The STM32H745IGK6 pairs a 240 MHz Cortex-M4 with a 480 MHz Cortex-M7 on a single die, giving you a real-time control core and a high-performance application core that can run separate code images. The M7 handles number-crunching or protocol stacks; the M4 takes deterministic I/O and low-latency interrupt service. Both share the 1 MB Flash and 1 M x 8 RAM, so the memory budget needs to cover both firmware partitions.

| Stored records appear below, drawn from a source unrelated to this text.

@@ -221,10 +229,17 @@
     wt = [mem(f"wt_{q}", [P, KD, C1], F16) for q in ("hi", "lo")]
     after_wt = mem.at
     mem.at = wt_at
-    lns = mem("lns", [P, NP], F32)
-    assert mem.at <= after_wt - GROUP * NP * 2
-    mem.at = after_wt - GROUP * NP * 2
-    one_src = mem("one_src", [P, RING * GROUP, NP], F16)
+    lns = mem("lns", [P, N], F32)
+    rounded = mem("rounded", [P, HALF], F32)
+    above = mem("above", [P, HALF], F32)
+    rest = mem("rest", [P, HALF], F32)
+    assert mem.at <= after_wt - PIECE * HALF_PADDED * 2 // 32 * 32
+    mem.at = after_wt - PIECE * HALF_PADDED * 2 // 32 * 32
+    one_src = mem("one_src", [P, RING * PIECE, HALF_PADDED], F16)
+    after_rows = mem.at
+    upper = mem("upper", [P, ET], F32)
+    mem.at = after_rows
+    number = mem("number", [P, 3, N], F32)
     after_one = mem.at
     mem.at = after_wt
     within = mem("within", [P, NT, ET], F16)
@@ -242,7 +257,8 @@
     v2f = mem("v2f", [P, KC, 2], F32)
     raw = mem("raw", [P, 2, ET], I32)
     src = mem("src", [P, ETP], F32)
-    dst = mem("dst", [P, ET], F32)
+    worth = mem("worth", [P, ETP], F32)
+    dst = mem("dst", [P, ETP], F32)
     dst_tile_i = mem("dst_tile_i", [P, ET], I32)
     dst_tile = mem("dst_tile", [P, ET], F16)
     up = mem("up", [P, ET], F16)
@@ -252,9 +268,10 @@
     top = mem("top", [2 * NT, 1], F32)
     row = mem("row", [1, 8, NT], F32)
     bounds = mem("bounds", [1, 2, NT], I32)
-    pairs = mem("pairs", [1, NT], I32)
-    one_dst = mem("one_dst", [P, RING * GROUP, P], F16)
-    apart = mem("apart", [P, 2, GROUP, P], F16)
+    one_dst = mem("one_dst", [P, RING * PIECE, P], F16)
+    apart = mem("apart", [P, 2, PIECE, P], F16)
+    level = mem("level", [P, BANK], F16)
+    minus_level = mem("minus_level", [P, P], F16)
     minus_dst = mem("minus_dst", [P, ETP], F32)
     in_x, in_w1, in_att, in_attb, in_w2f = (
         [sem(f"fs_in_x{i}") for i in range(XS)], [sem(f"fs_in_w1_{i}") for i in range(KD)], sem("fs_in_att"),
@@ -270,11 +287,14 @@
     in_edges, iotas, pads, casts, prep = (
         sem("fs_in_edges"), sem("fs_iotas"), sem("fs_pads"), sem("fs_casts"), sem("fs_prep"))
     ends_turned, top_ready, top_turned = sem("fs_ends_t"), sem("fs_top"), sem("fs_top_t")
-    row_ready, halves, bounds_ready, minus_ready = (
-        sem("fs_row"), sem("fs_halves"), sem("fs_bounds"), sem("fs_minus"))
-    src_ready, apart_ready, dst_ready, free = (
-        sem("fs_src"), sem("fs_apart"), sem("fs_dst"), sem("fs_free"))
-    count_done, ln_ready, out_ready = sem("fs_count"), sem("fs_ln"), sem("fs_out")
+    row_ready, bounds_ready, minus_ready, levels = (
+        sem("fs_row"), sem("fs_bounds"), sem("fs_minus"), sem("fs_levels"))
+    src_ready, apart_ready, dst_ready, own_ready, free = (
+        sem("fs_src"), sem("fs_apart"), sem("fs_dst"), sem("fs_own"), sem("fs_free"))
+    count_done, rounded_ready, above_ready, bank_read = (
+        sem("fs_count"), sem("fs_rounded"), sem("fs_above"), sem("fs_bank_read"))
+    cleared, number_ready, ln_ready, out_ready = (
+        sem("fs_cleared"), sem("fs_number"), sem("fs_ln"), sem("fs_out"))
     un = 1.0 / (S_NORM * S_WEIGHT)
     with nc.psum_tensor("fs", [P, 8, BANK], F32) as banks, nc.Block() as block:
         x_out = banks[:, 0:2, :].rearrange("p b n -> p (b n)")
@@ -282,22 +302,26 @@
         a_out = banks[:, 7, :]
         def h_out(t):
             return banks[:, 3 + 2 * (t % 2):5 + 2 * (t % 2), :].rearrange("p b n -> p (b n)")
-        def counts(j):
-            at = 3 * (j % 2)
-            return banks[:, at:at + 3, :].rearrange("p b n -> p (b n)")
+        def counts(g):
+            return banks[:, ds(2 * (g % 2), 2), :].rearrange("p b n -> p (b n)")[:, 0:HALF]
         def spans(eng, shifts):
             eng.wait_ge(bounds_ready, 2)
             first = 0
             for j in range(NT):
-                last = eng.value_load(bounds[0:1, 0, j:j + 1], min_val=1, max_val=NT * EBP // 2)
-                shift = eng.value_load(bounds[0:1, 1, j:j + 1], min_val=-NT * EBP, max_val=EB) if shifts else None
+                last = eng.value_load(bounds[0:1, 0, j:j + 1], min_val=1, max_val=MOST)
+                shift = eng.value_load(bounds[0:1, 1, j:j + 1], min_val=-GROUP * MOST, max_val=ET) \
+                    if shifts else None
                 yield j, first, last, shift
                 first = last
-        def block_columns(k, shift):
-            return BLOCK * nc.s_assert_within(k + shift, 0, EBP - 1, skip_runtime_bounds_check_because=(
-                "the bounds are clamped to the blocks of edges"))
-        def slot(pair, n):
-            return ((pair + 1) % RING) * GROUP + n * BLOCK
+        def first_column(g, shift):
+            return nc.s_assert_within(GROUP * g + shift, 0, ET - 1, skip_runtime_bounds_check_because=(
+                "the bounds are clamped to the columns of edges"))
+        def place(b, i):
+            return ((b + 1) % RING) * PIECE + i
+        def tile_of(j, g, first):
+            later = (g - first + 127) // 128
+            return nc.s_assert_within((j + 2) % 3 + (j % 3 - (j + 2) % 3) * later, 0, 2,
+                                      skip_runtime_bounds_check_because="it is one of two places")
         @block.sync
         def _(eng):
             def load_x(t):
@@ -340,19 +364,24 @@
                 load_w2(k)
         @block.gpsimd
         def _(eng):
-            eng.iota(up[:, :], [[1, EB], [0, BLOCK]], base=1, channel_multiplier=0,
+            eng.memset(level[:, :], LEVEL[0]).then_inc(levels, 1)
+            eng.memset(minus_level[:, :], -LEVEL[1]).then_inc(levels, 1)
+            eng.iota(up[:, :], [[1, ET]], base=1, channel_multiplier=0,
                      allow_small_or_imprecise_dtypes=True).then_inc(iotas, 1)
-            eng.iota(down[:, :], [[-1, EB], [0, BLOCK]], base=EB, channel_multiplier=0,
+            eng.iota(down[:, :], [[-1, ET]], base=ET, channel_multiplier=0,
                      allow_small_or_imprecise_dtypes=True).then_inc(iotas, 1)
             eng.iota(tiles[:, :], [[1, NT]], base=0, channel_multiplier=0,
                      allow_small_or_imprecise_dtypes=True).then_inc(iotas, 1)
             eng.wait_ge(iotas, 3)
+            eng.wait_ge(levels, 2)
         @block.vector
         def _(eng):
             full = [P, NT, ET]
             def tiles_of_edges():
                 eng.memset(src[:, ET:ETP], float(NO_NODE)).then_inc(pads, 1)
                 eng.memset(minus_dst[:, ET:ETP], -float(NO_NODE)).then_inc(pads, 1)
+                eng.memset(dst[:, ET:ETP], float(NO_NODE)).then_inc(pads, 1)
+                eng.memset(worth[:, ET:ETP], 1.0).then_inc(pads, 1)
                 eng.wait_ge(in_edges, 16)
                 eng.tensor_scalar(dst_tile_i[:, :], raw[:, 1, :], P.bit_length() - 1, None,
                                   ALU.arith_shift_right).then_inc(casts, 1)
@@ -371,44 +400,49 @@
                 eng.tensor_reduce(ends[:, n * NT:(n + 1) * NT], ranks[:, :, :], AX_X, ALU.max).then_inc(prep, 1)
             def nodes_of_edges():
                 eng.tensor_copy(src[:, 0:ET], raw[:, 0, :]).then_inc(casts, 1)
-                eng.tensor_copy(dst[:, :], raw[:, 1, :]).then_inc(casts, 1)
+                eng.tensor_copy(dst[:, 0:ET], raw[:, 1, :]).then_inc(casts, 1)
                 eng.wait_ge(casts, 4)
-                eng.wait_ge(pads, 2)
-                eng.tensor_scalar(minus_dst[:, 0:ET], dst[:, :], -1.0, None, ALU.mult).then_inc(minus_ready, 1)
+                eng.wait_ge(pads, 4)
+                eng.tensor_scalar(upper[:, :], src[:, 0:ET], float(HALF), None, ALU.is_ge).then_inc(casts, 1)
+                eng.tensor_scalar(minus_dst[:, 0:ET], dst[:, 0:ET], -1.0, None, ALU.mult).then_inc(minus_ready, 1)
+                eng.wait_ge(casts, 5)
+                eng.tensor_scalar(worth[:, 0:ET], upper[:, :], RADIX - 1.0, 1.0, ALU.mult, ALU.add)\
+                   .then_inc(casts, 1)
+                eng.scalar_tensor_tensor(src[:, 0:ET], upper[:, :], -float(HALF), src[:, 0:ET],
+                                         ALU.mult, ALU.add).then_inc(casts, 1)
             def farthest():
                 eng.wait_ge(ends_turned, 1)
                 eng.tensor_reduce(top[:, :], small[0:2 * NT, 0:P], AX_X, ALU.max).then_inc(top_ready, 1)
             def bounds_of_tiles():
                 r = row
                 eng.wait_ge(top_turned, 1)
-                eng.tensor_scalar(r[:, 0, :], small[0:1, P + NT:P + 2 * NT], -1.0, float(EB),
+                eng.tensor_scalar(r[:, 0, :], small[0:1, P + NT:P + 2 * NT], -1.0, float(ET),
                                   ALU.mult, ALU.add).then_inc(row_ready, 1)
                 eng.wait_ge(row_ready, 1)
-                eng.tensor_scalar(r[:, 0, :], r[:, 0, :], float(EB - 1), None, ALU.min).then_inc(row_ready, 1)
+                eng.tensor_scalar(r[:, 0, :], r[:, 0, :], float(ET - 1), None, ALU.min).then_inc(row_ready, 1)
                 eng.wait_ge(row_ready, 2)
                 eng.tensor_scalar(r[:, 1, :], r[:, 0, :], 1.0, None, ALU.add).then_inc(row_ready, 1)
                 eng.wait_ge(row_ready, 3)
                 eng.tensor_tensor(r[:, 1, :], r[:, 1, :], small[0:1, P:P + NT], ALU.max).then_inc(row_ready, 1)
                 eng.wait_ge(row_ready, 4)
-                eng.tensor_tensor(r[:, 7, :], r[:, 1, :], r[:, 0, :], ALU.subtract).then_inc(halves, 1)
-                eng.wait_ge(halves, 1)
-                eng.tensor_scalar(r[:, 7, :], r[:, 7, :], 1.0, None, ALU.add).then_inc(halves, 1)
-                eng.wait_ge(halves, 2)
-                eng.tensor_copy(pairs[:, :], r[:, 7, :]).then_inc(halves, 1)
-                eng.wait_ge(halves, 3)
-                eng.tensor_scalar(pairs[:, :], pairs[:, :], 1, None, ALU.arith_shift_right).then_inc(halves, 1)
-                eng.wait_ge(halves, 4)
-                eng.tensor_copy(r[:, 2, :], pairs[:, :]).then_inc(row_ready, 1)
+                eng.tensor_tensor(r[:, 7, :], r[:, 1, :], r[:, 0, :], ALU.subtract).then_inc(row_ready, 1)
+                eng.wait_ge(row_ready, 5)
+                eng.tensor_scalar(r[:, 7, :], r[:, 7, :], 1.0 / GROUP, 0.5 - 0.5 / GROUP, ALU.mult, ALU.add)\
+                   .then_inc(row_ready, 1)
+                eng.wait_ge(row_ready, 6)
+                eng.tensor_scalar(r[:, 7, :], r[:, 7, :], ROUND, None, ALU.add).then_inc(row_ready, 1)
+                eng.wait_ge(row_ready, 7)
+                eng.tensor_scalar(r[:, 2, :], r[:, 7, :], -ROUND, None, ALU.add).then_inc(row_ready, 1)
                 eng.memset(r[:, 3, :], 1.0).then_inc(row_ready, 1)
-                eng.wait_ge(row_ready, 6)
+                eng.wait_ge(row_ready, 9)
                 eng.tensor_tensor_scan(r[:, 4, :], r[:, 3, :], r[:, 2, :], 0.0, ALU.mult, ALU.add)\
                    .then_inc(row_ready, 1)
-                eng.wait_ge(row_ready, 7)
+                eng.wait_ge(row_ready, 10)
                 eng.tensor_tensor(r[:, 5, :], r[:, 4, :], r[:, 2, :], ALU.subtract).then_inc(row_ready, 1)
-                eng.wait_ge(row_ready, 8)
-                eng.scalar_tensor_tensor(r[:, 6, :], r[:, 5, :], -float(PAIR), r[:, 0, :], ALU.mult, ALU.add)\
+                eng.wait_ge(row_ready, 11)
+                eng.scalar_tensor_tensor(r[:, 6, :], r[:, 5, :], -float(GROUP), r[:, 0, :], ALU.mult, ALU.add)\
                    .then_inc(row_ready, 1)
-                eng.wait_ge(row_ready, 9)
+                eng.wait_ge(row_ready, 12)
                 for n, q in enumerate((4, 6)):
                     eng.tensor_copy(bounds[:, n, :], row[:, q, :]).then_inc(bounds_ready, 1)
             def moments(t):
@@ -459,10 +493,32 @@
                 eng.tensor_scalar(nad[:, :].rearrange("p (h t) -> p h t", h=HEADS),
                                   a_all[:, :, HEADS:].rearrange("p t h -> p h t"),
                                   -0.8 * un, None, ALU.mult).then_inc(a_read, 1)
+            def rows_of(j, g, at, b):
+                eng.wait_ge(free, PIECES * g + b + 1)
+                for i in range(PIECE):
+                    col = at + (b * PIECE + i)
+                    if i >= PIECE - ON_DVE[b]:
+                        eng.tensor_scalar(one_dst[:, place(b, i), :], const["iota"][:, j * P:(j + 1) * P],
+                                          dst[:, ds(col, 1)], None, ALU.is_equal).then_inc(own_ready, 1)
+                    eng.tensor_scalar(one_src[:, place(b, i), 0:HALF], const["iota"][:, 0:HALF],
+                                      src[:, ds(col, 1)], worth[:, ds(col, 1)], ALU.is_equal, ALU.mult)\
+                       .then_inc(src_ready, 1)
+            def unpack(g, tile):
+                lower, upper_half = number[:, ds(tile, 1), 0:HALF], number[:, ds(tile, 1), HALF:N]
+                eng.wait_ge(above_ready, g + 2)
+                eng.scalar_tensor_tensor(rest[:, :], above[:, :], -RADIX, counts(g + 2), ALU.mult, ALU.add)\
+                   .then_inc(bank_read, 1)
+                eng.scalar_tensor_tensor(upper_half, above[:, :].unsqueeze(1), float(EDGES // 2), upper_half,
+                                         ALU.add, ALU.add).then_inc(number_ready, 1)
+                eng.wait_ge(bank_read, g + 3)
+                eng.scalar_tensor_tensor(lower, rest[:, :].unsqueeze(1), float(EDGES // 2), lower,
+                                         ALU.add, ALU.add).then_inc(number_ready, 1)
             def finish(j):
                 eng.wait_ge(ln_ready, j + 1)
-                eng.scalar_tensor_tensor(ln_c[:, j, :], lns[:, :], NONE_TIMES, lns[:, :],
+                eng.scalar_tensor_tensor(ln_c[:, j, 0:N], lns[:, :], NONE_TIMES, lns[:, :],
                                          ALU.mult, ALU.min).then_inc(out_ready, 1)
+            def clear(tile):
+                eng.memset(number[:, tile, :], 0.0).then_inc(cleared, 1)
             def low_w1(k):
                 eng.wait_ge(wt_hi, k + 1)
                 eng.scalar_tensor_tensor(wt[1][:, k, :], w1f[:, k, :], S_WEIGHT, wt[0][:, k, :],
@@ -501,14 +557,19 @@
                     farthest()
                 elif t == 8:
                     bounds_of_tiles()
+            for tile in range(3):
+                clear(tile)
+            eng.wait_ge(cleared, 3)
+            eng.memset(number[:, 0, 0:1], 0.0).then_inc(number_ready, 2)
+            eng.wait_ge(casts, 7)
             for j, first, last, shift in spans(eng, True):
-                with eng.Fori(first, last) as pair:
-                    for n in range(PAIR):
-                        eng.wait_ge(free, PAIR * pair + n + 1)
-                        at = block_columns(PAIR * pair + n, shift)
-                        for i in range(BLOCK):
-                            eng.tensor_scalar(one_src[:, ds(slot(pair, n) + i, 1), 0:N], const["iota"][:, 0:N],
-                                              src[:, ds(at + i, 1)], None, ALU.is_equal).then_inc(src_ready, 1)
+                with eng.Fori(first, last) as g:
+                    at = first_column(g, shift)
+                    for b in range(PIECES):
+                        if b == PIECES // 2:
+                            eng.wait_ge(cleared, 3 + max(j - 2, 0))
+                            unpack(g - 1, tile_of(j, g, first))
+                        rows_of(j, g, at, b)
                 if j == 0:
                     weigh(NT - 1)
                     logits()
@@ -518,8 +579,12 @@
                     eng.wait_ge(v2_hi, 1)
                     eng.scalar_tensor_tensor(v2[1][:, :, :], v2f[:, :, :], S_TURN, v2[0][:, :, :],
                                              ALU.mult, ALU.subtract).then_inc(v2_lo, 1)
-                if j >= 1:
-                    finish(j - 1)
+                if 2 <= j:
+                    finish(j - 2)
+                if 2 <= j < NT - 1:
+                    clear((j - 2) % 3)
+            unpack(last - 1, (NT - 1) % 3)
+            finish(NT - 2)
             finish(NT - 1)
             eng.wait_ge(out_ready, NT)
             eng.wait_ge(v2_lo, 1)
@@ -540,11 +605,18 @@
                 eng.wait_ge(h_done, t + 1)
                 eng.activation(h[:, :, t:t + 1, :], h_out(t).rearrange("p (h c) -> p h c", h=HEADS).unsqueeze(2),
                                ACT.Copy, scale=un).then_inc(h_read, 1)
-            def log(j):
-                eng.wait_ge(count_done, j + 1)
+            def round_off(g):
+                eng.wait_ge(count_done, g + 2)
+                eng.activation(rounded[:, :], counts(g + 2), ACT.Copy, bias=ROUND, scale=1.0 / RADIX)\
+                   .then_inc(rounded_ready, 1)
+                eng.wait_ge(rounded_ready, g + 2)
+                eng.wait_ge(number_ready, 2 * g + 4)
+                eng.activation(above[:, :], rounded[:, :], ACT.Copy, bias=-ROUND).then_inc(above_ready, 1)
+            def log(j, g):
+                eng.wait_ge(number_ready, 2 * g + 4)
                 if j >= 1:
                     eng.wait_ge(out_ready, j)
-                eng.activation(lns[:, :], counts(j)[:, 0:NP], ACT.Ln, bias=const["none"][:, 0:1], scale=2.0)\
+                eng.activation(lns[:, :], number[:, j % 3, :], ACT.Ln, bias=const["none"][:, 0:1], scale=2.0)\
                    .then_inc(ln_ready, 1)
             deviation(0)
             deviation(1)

Flash and RAM — sizing the firmware split
With 1 MB of Flash and 1 M x 8 of RAM, this part sits in the mid-density tier of the STM32H7 family. The M7 typically runs the main application and can chew through Flash quickly; the M4 handles housekeeping and real-time loops. The 128 I/O count gives plenty of headroom for parallel buses, display interfaces, and sensor arrays — the 176+25 UFBGA (10x10 mm) packs it all into a compact BGA that needs fine-pitch assembly but saves board area.
Temperature range and supply — industrial fit
The supply range of 1.62 V to 3.6 V lets it run from a single 3.3 V rail or a 1.8 V core supply with separate I/O voltage — flexible for mixed-voltage designs.
Connectivity and peripherals — what is on the bus
The 36-channel 16-bit ADC and dual 12-bit DAC handle analog front-end tasks without an external converter. Internal oscillator means you can boot without a crystal, though an external clock improves accuracy for time-sensitive protocols like Ethernet or USB.
Lifecycle — active, no LTB pressure
ST lists the STM32H745IGK6 as Active. For new designs this is a green light; for production lines the supply channel is stable through independent distribution.